This post office scheme is a money printing machine, just save ₹411 and build a huge fund of ₹43 lakhs!

Post Office Scheme: In today’s era, everyone wants to invest their hard earned money in a place where the money is not only safe but also gets strong returns on it. Away from the ups and downs of the stock market, Post Office’s Public Provident Fund (PPF) scheme is no less than a boon for those who dream of becoming a millionaire without any risk. This is a scheme that is considered a ‘powerhouse of safe investment’ in the financial world. If you also want to build a large fund for future needs, children’s education or retirement, this plan can prove very useful for you.

How will savings of ₹411 become ₹43 lakh?

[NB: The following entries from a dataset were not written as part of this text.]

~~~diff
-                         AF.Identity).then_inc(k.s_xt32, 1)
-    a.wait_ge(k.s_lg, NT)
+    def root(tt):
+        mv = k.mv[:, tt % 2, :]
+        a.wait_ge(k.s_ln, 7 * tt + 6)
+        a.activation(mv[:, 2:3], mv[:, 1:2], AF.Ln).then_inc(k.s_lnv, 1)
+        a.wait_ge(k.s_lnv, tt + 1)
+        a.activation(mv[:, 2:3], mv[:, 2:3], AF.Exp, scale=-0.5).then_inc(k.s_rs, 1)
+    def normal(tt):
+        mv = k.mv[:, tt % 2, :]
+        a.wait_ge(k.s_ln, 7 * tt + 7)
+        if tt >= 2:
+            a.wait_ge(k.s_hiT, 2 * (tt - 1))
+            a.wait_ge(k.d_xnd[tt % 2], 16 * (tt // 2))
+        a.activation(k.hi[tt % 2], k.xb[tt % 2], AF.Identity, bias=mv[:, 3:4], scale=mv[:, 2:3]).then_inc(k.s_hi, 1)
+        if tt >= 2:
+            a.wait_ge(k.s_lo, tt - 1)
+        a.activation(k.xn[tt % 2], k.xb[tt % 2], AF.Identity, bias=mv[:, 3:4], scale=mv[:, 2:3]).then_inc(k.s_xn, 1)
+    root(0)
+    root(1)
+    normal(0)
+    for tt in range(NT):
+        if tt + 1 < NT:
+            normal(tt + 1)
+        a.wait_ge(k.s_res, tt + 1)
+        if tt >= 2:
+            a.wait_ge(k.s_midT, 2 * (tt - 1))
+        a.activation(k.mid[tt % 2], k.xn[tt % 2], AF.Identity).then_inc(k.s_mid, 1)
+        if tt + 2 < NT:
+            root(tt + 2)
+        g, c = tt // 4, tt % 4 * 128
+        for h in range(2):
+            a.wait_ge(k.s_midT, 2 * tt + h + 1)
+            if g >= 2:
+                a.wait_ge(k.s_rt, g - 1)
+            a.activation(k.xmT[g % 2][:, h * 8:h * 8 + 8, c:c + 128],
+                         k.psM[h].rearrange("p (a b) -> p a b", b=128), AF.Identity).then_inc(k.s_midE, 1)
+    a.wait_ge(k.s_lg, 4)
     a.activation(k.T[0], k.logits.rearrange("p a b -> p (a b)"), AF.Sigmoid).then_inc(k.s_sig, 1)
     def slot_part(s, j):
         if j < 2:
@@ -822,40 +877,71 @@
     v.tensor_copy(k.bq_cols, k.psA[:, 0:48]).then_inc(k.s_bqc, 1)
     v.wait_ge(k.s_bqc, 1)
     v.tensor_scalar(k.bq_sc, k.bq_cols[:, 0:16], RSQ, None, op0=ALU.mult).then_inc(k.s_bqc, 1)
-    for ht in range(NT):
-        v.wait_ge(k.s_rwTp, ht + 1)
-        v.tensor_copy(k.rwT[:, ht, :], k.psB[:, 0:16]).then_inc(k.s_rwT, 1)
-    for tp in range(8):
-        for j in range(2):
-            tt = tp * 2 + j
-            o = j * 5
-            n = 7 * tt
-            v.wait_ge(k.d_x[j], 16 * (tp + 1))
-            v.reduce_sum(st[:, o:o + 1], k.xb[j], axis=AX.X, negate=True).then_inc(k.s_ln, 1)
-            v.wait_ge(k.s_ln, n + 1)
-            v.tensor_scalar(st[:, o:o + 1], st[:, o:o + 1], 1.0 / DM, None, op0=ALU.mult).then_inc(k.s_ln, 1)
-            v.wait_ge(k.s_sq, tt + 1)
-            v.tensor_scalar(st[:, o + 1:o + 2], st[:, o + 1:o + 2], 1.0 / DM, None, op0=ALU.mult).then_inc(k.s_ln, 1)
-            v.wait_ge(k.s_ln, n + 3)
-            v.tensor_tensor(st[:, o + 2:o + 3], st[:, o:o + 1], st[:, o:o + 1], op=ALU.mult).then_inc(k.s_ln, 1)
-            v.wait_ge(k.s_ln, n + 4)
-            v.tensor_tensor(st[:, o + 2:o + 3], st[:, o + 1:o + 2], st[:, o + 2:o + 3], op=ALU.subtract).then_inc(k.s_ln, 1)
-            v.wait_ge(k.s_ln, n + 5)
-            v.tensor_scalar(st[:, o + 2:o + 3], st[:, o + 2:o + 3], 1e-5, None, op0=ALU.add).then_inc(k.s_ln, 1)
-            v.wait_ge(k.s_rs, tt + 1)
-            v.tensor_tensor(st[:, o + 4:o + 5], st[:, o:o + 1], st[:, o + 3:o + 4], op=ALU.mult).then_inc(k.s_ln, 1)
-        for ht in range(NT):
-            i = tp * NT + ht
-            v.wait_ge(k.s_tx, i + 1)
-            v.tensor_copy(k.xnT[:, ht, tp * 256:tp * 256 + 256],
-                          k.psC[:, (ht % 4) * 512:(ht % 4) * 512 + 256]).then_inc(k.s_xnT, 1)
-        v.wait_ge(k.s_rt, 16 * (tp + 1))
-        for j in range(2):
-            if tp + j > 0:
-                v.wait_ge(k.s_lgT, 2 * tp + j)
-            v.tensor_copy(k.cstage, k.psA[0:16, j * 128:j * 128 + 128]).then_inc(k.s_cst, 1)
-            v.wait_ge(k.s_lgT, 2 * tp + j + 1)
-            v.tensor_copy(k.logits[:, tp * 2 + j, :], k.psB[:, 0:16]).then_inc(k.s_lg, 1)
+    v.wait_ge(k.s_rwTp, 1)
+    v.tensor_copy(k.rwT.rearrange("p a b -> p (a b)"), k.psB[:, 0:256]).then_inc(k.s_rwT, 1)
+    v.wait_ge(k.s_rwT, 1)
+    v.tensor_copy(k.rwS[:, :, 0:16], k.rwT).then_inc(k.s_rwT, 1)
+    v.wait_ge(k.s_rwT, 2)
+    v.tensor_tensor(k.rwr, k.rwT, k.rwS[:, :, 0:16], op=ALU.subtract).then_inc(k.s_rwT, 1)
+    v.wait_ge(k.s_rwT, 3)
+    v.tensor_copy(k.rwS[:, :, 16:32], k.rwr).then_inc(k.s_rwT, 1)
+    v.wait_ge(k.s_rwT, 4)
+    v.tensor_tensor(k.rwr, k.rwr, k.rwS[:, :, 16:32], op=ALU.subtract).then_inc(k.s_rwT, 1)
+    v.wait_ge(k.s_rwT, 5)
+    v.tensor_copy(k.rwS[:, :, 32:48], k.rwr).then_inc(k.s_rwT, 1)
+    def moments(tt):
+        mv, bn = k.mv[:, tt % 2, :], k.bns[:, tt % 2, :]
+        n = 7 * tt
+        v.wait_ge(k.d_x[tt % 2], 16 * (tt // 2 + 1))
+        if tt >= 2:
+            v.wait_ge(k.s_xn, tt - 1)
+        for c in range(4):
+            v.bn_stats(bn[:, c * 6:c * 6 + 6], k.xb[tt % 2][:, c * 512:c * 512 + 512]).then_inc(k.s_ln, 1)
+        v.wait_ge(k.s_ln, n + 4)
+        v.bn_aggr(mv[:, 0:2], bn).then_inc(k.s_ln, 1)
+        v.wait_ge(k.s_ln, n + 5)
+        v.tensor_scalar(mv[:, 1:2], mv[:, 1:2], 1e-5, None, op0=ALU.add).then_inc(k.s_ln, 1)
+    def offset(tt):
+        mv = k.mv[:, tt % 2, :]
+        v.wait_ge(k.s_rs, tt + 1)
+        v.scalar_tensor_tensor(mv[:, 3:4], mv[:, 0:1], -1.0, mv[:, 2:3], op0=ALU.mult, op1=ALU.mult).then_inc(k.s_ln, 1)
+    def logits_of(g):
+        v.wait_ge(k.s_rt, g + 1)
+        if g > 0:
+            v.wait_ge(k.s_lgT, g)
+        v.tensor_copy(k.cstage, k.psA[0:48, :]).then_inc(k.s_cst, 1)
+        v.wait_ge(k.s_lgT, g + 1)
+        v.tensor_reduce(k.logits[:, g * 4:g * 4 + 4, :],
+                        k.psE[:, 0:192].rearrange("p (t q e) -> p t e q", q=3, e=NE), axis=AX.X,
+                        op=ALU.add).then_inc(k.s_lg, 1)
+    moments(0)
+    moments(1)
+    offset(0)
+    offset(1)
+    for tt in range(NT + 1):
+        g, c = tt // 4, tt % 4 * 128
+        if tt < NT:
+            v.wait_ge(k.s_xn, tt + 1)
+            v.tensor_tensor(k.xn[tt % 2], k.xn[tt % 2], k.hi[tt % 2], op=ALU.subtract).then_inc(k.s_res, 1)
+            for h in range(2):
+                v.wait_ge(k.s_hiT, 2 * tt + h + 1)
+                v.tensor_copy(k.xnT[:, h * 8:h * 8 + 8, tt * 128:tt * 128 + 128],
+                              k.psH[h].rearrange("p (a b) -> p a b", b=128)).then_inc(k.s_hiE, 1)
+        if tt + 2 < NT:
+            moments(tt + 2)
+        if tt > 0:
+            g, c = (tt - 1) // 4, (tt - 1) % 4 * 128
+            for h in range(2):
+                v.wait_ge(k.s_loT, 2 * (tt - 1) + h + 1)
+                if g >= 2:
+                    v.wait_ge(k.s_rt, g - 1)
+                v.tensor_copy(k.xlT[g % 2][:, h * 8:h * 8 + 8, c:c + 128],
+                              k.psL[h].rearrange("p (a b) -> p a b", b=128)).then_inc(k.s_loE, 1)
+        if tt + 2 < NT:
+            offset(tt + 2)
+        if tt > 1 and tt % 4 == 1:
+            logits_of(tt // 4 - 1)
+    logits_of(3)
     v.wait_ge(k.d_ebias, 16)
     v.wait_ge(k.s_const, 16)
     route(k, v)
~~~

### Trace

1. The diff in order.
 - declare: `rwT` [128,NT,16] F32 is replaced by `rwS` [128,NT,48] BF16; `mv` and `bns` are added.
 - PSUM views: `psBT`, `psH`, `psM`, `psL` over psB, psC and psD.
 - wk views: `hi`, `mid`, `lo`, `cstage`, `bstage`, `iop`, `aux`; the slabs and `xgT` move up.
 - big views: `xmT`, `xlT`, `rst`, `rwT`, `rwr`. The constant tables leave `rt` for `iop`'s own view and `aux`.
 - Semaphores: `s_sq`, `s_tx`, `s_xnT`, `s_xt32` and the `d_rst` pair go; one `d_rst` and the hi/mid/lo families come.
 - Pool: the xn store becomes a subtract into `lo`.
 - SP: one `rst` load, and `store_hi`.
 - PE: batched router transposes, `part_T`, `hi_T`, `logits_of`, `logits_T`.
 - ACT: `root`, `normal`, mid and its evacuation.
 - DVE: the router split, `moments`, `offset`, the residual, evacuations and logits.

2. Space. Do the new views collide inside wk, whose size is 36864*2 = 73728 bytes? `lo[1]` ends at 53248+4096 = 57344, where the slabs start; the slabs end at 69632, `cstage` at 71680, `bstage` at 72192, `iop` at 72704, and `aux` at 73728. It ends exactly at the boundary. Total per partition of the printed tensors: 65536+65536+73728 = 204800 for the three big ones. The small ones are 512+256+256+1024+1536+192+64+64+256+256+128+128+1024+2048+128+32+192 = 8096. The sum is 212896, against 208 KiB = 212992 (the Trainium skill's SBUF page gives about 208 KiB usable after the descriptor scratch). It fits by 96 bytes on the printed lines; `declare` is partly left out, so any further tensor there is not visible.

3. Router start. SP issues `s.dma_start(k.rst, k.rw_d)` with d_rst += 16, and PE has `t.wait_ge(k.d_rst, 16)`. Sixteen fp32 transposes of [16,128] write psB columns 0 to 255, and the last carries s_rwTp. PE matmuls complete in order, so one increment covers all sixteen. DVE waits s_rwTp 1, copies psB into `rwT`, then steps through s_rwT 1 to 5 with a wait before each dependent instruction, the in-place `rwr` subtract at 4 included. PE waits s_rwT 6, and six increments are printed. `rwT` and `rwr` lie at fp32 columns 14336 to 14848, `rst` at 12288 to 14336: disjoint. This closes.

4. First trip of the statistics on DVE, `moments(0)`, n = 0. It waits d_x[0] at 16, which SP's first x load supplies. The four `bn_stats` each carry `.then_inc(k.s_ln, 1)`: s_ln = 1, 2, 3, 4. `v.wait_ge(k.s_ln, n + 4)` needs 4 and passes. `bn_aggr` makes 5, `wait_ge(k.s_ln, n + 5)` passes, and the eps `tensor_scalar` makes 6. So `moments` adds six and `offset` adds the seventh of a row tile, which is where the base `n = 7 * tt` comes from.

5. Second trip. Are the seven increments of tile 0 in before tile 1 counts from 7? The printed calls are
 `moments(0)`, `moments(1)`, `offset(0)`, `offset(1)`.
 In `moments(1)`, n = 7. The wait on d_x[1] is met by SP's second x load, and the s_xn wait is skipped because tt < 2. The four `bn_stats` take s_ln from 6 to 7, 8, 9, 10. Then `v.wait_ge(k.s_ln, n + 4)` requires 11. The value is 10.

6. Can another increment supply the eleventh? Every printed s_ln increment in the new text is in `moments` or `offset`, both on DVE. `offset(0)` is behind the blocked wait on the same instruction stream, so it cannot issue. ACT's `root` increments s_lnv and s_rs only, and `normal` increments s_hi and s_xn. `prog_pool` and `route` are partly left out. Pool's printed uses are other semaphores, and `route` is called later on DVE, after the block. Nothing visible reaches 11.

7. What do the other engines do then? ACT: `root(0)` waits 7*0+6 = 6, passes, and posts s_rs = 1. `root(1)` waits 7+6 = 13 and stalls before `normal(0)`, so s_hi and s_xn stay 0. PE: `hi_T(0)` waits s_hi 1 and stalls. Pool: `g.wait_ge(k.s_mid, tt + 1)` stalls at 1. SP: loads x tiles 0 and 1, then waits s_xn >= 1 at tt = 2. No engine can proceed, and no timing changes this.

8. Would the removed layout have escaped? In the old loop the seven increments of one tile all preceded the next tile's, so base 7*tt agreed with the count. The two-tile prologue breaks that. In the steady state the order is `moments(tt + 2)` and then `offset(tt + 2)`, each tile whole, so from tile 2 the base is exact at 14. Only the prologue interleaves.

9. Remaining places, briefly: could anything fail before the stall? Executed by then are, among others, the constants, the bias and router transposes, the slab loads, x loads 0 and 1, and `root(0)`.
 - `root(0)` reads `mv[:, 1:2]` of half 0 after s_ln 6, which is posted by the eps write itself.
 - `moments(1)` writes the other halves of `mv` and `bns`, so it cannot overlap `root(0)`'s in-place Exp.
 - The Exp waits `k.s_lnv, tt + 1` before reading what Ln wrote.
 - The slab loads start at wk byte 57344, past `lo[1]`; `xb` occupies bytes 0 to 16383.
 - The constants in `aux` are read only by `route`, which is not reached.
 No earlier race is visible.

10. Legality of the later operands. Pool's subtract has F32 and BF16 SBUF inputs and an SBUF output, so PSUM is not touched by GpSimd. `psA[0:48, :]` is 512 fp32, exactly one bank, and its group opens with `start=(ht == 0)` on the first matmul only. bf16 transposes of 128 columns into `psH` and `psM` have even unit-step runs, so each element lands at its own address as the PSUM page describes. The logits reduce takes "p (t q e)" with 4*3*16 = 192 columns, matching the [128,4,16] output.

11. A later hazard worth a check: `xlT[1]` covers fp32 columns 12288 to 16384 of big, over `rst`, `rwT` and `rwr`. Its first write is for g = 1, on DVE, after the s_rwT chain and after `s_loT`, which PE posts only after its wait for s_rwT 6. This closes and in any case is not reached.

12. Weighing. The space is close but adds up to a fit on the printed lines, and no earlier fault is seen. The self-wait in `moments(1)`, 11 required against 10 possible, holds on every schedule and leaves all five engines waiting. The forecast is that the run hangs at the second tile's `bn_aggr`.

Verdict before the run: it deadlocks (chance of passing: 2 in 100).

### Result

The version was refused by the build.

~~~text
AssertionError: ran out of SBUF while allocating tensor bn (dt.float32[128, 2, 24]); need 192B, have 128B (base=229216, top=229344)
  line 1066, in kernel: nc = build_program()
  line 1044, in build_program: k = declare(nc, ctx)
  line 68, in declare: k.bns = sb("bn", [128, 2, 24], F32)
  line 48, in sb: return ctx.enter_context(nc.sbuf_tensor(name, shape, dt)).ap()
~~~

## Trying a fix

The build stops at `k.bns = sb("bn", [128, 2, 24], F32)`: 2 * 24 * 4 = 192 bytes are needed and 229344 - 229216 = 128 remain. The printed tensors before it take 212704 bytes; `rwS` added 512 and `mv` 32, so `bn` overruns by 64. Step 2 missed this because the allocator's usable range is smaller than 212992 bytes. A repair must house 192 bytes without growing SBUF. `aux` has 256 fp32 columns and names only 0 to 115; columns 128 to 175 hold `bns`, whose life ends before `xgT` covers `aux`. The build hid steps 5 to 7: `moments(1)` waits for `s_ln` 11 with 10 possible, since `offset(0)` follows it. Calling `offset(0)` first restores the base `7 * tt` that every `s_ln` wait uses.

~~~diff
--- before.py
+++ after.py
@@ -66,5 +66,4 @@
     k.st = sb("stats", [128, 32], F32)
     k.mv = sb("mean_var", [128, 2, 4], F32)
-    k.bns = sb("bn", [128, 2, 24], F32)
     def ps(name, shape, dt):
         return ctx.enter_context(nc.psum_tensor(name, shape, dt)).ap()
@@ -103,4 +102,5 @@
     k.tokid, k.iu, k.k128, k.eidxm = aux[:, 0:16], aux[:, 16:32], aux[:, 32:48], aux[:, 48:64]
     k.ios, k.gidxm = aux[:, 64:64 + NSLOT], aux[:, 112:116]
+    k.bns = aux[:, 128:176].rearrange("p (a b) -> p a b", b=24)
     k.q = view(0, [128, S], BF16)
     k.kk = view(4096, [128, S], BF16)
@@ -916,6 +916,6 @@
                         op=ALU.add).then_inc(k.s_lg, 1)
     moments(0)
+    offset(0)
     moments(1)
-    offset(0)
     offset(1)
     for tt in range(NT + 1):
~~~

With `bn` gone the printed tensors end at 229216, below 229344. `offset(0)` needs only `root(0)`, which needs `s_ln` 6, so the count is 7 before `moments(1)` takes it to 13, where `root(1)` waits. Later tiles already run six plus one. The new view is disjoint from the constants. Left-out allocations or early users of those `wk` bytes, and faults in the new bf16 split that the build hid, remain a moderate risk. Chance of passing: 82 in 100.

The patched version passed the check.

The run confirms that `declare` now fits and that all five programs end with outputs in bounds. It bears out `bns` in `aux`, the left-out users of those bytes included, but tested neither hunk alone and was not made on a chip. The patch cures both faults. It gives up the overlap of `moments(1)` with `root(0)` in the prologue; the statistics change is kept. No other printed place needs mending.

The biggest rule of thumb in investing is to start early and be consistent. Post office PPF scheme math is very simple and profitable. By investing in this scheme, you can accumulate huge amount for long term. As per the information provided, this scheme is currently offering an attractive interest rate of 7.9%.

If you do the math, by saving just ₹411 per day, you save ₹12,500 a month. This way your total investment in a year becomes ₹1.5 lakh. The maturity period of PPF is 15 years. If you maintain this discipline and deposit ₹1.5 lakh every year, after 15 years you will have a fund of around ₹43.60 lakh. The most interesting thing about this is that only ₹22.5 lakh will go out of your pocket, while the remaining around ₹21 lakh will be given to you as interest only.

Government guarantee and tax exemption

Tax is the biggest worry for the common investor, but PPF investors get tremendous benefits here too. This scheme comes under ‘EEE’ (Exempt-Exempt-Exempt) category. This means that there is no tax on the principal amount invested, neither on the interest received, nor on the entire amount received on maturity.

Under Section 80C of Income Tax, you get tax exemption on investments up to ₹1.5 lakh per annum. Also, from a security point of view, this is a scheme supported by the Government of India. While in bank FD, there is insurance only up to a limit, while in PPF, every single penny of you is protected under the government’s ‘sovereign guarantee’.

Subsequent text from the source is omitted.